According to the embodiment of the application, a face recognition method is firstly utilized to check whether a person in a monitored video is a living body or not to obtain a face recognition result, then whether audio information is audio formed by intercepting and splicing or not is judged through a voiceprint recognition network, whether the audio information accords with the face recognition result or not, and finally the face recognition result is obtained. Therefore, the voiceprint image combined face recognition method provided by the embodiment of the invention can reduce the risk degree of the face recognition attacked by the network.
Fig. 7 is a functional block diagram of a face recognition apparatus combined with a voiceprint image according to an embodiment of the present invention.

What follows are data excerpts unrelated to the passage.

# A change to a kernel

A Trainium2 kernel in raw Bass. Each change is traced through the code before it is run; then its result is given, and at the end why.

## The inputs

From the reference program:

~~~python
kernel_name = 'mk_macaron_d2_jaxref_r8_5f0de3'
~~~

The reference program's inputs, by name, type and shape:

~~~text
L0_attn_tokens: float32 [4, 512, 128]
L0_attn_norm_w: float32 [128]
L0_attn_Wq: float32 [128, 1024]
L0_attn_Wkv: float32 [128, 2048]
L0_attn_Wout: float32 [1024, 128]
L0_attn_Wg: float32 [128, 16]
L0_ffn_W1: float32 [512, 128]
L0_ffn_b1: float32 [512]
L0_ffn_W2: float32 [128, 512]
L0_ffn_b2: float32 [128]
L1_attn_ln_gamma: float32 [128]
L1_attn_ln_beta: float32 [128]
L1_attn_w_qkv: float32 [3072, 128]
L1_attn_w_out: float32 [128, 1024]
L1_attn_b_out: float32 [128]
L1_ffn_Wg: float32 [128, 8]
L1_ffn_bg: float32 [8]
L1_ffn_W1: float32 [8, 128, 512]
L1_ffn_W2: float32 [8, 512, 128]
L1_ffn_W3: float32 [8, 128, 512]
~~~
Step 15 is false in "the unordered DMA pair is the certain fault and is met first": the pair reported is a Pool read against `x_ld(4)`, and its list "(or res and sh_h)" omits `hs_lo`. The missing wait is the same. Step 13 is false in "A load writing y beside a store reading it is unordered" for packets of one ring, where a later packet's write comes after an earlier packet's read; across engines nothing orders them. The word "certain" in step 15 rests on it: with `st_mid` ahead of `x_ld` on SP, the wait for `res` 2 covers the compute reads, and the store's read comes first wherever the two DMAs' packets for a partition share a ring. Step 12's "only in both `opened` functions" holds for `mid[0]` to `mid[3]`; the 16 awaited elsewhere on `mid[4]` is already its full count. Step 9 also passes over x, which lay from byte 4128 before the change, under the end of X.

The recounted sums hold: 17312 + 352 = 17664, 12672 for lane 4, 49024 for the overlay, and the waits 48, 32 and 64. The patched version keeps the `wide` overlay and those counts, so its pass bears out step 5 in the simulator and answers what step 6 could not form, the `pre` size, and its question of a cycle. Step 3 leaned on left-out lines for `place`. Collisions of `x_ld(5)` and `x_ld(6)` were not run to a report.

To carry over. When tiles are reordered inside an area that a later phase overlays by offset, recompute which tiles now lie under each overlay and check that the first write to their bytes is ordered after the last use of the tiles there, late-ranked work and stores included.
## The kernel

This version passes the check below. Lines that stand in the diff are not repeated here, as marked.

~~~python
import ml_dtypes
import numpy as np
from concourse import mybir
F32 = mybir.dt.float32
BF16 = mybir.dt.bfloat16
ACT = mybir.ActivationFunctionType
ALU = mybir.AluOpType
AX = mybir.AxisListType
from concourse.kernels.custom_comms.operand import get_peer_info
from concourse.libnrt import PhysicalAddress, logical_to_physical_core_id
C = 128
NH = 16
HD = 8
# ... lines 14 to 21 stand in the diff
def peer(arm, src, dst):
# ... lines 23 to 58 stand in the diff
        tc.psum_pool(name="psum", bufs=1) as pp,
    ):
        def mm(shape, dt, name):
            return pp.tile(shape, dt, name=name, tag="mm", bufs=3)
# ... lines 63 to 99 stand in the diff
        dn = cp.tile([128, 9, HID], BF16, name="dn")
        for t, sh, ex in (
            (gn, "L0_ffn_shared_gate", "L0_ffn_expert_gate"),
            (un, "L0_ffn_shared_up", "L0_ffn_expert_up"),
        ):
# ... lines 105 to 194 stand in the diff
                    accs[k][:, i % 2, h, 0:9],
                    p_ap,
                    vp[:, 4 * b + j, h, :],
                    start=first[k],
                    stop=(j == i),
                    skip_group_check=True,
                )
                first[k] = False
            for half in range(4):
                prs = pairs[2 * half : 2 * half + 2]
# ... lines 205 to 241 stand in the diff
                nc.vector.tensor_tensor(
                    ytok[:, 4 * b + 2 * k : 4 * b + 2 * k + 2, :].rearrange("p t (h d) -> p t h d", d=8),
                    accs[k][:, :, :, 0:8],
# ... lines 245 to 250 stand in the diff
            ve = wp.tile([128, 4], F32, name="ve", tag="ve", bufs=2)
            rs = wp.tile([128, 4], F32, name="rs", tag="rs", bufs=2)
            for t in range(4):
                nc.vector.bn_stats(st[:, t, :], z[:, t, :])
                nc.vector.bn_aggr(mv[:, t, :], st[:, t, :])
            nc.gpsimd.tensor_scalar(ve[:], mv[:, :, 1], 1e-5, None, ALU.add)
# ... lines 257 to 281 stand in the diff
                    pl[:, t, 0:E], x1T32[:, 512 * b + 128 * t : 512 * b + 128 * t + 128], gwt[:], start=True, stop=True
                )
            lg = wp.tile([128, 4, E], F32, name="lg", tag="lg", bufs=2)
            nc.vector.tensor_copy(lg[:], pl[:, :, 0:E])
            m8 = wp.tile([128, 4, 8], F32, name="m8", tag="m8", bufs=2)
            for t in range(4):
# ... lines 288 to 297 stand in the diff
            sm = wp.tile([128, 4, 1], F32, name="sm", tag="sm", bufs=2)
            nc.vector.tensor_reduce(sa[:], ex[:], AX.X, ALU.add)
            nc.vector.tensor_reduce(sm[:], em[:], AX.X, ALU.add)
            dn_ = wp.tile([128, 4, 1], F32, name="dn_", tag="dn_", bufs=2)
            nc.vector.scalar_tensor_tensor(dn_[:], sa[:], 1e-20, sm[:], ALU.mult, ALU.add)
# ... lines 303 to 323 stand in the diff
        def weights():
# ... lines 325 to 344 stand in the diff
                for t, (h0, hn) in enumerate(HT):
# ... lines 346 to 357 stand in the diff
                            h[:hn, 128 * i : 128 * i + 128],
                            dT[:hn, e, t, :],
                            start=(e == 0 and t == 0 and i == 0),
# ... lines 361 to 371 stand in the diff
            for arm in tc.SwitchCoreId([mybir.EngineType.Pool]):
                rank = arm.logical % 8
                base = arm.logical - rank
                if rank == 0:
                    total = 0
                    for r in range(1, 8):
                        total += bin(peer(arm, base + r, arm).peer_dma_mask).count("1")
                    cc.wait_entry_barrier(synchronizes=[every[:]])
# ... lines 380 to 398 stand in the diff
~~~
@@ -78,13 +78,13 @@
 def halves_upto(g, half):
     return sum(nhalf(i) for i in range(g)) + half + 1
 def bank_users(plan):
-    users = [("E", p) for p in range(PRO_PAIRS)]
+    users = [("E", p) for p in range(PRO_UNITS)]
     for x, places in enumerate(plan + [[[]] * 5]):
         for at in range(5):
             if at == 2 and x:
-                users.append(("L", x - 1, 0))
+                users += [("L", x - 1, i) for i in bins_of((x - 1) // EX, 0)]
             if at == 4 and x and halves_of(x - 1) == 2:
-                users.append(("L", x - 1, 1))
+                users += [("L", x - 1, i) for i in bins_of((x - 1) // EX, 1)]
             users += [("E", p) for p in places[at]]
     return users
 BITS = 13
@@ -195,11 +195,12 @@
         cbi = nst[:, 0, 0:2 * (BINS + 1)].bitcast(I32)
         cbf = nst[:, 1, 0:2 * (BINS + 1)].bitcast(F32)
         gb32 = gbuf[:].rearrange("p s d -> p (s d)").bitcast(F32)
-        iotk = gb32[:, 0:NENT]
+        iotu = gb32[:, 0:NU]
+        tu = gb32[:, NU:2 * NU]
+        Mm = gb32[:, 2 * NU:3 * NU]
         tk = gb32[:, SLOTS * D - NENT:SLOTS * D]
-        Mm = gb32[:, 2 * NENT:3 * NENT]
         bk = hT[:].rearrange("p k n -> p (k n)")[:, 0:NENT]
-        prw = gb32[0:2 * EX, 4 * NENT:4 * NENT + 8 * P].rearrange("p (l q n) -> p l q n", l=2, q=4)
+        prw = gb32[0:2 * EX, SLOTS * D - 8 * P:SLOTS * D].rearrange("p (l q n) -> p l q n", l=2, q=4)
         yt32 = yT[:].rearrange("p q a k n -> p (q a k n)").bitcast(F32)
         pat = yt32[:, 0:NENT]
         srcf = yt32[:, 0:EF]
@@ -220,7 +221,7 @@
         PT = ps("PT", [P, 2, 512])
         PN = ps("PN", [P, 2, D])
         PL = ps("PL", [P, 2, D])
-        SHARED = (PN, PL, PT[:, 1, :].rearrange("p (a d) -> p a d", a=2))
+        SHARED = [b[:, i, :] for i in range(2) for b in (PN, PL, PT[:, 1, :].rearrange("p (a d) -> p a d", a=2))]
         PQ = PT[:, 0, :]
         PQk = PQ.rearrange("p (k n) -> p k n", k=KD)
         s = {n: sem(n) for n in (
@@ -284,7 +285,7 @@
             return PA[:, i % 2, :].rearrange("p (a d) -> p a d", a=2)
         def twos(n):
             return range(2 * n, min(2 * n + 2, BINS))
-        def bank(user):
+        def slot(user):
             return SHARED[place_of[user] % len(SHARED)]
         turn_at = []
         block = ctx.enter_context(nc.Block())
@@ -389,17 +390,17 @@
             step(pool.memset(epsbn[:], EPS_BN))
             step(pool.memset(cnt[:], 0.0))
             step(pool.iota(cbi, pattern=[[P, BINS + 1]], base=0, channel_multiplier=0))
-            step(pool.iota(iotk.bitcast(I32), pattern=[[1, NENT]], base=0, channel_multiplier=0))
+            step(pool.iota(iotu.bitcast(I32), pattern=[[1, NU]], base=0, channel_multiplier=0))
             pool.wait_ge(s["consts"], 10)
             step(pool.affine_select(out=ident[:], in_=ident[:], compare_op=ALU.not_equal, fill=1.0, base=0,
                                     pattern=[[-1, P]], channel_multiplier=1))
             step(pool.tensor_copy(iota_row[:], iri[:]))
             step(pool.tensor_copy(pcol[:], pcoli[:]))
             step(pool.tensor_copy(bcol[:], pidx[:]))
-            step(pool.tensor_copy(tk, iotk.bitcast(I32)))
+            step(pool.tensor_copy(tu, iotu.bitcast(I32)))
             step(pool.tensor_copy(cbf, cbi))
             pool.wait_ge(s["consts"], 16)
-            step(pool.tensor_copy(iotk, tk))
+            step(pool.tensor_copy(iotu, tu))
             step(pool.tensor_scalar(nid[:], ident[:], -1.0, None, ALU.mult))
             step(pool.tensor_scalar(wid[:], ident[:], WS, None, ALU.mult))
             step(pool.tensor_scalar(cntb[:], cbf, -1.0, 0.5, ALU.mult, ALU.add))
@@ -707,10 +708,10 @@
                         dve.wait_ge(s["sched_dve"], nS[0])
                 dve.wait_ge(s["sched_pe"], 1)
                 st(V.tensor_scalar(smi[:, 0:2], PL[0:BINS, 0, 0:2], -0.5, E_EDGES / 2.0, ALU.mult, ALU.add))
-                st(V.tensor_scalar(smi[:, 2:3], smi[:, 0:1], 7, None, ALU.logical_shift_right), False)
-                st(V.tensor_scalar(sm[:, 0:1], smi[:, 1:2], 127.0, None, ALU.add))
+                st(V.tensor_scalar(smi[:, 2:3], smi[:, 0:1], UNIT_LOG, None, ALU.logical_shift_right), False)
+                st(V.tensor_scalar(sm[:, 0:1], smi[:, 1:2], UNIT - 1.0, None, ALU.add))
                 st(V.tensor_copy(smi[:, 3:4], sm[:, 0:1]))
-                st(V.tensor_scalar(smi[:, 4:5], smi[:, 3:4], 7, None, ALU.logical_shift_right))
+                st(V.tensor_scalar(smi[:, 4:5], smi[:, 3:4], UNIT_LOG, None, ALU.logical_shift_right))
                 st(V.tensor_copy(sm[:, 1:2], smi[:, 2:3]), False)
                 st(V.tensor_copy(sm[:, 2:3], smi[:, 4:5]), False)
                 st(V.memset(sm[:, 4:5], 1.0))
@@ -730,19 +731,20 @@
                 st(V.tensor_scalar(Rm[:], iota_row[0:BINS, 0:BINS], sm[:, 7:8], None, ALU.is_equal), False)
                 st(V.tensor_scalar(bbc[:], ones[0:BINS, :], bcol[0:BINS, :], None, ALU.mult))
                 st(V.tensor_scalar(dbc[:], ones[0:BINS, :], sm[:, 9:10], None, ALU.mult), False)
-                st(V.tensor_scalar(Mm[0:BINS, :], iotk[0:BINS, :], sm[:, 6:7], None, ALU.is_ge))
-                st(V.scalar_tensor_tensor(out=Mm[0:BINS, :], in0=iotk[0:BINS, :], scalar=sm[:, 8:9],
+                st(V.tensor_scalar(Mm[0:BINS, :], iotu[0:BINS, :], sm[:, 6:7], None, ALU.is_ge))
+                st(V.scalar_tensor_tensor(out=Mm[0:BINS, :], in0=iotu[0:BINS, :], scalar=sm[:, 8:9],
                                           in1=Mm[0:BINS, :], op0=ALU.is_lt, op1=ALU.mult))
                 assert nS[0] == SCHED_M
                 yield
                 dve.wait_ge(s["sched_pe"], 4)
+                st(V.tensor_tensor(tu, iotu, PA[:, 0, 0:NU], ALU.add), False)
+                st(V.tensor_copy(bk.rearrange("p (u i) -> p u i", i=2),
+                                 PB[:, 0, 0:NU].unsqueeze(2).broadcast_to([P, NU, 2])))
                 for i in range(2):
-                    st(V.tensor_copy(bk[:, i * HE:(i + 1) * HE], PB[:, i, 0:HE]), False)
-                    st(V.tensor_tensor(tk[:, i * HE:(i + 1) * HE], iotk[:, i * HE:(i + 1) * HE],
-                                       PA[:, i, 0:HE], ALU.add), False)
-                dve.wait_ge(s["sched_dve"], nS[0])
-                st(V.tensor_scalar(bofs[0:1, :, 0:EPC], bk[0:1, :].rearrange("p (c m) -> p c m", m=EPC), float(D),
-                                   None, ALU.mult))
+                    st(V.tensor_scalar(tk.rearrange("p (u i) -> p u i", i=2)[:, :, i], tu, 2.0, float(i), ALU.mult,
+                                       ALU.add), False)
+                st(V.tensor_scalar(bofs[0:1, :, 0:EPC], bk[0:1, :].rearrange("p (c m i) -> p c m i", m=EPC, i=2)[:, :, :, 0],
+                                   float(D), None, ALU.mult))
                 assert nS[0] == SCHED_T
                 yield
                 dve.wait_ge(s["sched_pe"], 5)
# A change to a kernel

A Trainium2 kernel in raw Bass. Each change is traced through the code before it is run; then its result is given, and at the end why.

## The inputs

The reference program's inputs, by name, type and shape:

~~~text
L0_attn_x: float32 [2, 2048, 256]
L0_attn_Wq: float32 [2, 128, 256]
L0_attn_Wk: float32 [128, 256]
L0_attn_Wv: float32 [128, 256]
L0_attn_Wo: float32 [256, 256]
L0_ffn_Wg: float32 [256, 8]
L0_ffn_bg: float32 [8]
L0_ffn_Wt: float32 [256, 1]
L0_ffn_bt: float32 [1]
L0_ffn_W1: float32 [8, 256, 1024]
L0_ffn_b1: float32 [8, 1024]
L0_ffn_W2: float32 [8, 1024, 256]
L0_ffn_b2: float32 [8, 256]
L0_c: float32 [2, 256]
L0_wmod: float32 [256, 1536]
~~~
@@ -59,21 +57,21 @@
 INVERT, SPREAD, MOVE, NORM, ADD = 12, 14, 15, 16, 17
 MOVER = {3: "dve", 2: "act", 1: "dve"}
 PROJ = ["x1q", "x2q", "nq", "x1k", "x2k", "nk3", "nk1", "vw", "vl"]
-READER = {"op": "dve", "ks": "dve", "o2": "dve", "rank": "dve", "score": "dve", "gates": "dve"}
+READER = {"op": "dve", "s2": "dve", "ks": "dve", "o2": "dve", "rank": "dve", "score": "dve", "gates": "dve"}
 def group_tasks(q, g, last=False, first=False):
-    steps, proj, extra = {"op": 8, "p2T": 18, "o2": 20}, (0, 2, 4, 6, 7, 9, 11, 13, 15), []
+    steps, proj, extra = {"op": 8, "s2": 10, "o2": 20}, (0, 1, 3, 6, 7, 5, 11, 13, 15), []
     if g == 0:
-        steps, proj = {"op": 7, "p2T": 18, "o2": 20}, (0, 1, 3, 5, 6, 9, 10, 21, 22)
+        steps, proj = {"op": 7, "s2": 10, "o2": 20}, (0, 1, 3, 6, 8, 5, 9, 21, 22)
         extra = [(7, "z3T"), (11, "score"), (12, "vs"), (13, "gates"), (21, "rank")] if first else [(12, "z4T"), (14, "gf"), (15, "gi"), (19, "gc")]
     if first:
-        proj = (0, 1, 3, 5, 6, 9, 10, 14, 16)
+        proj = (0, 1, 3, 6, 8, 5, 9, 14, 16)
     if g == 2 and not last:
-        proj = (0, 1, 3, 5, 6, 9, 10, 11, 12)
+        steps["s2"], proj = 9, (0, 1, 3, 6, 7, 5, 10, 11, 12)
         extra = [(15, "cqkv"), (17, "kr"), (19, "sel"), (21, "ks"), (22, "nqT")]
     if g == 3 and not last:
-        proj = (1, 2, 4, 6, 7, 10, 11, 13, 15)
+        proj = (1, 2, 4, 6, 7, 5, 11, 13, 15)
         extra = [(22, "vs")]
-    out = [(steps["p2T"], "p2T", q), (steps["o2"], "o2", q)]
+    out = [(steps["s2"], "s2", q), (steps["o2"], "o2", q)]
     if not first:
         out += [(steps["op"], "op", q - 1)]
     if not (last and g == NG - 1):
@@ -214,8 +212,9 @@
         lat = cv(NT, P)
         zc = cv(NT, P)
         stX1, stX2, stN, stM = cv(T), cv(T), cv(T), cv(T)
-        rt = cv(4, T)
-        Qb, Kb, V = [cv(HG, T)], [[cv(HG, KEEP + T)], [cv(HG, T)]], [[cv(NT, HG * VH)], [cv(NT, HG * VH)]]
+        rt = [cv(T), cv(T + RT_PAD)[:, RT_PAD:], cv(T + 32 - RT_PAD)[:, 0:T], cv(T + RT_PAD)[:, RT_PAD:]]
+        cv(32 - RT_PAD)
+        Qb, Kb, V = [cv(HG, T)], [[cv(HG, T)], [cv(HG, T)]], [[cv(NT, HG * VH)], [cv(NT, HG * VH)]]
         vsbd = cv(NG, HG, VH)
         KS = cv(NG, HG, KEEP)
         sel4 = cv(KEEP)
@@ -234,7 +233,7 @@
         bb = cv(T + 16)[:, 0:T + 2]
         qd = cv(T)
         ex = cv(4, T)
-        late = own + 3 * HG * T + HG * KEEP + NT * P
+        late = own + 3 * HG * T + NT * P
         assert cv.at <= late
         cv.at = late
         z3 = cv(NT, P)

The face recognition apparatus 100 combined with the voiceprint image according to the present invention can be installed in an electronic device. According to the implemented functions, the face recognition apparatus 100 combining the voiceprint images may include a face authentication module 101, a voiceprint recognition module 102, and an identity information acquisition module 103. The module of the present invention, which may also be referred to as a unit, refers to a series of computer program segments that can be executed by a processor of an electronic device and that can perform a fixed function, and that are stored in a memory of the electronic device.
In the present embodiment, the functions regarding the respective modules/units are as follows:
the face authentication module 101 is configured to acquire a surveillance video, import the surveillance video into a pre-trained image audio dual-channel face recognition model for video data division to obtain audio information and video image information, and perform face living body recognition on the video image information to obtain a living body recognition result and a face feature result;
the voiceprint recognition module 102 is configured to perform voiceprint recognition on the audio information by using a voiceprint recognition network in the image audio dual-channel face recognition model when the living body recognition result passes the authentication, so as to obtain a voiceprint recognition result;
the identity information obtaining module 103 is configured to, when the voiceprint recognition result passes the authentication, screen a person from a pre-constructed face database according to the face feature result, and obtain identity information of the person in the monitoring video.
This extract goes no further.